Comment 15 gowtham 2018-06-05 17:43:56 UTC
This time unmanage fail actually not by wrong repo change, Please check without wrong repo also import failing and unamange also failing. 

This does not fail always but it can be reprodusable by the following step:
   1. Start tendrl-node-agent in server and storage nodes
   2. After few minutes stop node-agent in a server and few storage-node.
   3. Wait for 150 to 200 sec to TTL delete status watcher field from node_context.
   4. Start node-agent on a server and storage nodes (which are all the nodes node-agent was stopped).
   5. Start import flow, after few minutes import will fail
   6. Start unmanage flow, after few minutes unmanage also  will fail (timeout)

Because watcher status field is deleted by TTL, and server also down so it won't mark that node as down. So when you start node-agent first node_context.save() in manger try to update but there is no change in an object so nothing will happen, watcher status field also not updated. After node-agent sync will try to save node_context with TTL. here also no change in an object so save won't happen, But save method in a node_context object will try to refresh then watcher status field. So it will raise EtcdKeyNotFound Exception. 

Because of this problem some nodes are not picking up the job.
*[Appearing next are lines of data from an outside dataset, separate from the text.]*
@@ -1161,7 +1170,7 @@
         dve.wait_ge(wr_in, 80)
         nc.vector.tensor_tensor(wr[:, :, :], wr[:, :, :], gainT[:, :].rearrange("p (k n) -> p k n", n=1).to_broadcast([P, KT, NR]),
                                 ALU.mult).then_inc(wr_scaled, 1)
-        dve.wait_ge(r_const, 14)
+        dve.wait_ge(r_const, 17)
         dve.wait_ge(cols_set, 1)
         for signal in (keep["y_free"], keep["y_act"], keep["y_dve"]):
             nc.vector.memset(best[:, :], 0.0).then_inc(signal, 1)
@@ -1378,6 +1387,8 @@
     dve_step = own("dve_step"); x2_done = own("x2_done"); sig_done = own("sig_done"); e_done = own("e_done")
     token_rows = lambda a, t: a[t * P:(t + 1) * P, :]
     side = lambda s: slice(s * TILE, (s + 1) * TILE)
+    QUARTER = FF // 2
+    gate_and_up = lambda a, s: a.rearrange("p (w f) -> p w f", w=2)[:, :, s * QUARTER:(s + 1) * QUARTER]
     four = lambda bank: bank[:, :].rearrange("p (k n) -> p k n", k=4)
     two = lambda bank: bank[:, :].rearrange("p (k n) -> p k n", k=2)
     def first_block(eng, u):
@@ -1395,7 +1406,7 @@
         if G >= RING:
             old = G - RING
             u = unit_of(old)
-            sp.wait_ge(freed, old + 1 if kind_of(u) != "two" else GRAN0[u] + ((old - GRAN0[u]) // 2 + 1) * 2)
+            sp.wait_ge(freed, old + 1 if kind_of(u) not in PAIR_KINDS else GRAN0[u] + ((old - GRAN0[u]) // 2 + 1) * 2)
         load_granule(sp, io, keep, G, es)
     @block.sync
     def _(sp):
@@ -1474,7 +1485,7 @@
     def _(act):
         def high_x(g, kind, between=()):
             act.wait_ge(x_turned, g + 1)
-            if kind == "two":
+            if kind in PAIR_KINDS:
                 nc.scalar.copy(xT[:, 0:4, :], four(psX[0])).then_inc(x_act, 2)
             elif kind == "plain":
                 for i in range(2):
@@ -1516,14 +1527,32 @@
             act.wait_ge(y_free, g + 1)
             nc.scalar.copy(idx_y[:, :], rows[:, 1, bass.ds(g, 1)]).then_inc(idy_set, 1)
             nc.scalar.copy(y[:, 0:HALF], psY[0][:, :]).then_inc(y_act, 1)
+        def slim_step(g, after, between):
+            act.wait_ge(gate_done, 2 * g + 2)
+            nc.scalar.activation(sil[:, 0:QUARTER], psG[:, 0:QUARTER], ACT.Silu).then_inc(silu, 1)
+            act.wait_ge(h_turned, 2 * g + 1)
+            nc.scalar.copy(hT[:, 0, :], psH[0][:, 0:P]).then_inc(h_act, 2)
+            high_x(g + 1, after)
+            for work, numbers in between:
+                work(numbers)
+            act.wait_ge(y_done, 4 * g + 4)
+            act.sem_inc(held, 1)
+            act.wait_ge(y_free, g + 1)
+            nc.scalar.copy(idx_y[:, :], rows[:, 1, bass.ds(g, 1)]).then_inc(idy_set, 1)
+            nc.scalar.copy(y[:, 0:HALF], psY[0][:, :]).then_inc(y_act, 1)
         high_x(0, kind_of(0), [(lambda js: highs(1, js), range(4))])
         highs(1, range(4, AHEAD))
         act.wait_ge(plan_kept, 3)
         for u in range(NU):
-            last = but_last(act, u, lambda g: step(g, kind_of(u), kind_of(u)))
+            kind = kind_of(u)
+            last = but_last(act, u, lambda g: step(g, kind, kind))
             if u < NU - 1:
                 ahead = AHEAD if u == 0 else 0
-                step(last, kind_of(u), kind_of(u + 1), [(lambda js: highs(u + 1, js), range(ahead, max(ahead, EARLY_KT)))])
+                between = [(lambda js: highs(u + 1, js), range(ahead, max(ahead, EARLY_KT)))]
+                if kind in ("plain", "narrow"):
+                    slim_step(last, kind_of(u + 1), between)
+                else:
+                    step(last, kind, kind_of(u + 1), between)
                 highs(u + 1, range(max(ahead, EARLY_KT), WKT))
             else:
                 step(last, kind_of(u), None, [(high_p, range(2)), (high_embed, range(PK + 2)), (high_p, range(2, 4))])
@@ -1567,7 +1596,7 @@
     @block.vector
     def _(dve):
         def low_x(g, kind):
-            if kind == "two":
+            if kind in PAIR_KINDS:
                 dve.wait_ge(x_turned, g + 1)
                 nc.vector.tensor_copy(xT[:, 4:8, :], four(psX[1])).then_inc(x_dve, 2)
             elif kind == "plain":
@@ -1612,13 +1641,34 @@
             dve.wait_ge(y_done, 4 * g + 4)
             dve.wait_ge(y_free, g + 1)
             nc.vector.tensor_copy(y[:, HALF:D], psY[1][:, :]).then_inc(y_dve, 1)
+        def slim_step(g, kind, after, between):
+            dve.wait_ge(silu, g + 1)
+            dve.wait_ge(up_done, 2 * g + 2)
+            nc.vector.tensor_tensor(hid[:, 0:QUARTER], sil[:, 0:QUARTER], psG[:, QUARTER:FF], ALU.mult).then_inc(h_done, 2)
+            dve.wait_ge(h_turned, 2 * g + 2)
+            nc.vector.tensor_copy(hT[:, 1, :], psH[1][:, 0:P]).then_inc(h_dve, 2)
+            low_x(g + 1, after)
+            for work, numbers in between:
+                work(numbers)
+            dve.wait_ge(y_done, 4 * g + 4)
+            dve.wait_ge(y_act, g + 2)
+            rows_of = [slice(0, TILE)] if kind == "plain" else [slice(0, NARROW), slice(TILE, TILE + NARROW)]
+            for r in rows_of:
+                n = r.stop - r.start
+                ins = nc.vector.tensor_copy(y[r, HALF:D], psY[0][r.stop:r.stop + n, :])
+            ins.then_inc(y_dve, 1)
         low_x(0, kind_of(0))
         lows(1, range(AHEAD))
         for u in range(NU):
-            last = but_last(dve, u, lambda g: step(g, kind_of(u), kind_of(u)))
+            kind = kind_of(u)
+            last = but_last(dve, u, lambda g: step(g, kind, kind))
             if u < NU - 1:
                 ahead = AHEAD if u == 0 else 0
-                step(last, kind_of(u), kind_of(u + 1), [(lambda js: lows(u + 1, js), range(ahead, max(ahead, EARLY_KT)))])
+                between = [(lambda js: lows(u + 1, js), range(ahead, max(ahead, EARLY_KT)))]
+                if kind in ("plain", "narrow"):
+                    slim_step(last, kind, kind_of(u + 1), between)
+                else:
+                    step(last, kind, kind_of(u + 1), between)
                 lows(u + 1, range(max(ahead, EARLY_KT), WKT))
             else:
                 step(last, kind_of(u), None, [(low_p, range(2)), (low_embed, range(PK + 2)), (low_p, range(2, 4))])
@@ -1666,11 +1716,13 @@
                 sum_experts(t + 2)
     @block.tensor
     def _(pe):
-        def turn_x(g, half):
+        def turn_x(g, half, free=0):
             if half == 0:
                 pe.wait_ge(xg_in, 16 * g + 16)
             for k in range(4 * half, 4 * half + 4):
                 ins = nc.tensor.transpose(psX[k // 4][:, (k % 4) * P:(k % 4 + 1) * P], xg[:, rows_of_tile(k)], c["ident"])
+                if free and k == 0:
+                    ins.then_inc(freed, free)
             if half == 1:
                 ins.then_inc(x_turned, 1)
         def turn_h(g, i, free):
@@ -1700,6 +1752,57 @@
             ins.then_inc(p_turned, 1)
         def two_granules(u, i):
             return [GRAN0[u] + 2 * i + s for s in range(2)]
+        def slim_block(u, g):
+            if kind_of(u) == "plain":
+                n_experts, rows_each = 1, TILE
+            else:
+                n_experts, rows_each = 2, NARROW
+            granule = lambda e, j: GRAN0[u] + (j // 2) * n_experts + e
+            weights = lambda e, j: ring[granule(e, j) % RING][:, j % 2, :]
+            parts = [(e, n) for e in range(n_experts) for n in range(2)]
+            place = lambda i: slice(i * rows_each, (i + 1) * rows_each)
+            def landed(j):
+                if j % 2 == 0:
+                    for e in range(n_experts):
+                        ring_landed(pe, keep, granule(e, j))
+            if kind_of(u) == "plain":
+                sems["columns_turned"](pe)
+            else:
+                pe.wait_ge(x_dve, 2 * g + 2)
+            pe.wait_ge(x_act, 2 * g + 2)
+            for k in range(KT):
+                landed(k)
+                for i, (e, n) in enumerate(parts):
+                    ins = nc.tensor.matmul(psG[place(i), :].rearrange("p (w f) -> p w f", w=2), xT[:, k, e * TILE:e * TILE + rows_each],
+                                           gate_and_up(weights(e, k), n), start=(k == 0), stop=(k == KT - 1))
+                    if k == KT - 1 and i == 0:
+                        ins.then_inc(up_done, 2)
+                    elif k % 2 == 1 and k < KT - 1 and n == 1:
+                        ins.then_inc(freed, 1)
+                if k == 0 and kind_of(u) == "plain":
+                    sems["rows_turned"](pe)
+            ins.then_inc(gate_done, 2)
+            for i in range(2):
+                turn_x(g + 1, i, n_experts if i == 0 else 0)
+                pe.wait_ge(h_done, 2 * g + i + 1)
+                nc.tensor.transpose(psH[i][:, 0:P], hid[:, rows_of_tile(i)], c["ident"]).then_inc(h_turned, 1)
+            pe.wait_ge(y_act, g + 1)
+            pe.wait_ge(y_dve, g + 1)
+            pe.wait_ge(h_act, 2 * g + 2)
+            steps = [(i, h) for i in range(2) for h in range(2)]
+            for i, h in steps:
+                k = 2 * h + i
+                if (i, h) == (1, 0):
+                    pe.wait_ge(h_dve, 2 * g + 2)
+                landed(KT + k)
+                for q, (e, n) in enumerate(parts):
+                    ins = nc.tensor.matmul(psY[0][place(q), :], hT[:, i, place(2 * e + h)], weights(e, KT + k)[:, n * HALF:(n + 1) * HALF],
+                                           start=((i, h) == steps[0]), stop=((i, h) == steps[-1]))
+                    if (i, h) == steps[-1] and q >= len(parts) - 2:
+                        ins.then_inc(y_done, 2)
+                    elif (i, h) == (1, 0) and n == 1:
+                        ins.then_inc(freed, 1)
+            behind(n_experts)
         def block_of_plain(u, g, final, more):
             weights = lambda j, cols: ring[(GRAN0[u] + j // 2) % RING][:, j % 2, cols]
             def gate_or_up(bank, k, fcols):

The actual problem which is reported in this bug like when a wrong repo is given unamange is failing is fixed.

Comment 16 Filip Balák 2018-06-07 07:11:58 UTC
Based on Comment 15 I move this BZ back to ON_QA and I will test it again after BZ 1588357 is resolved.

Comment 17 Filip Balák 2018-06-25 09:07:16 UTC
I tested reproducer from this BZ few times with different configurations (different number of nodes, volume present/not present, Cluster name set/not set) and everything seems ok. --> VERIFIED

Tested with:
tendrl-ansible-1.6.3-5.el7rhgs.noarch
tendrl-api-1.6.3-3.el7rhgs.noarch
tendrl-api-httpd-1.6.3-3.el7rhgs.noarch
tendrl-commons-1.6.3-7.el7rhgs.noarch
tendrl-grafana-plugins-1.6.3-5.el7rhgs.noarch
tendrl-grafana-selinux-1.5.4-2.el7rhgs.noarch
tendrl-monitoring-integration-1.6.3-5.el7rhgs.noarch
tendrl-node-agent-1.6.3-7.el7rhgs.noarch
tendrl-notifier-1.6.3-4.el7rhgs.noarch
tendrl-selinux-1.5.4-2.el7rhgs.noarch
tendrl-ui-1.6.3-4.el7rhgs.noarch

Comment 19 errata-xmlrpc 2018-09-04 07:04:50 UTC
Since the problem described in this bug report should be
resolved in a recent advisory, it has been closed with a
resolution of ERRATA.

For information on the advisory, and where to find the updated
files, follow the link below.

If the solution does not work for you, open a new bug report.

https://access.redhat.com/errata/RHSA-2018:2616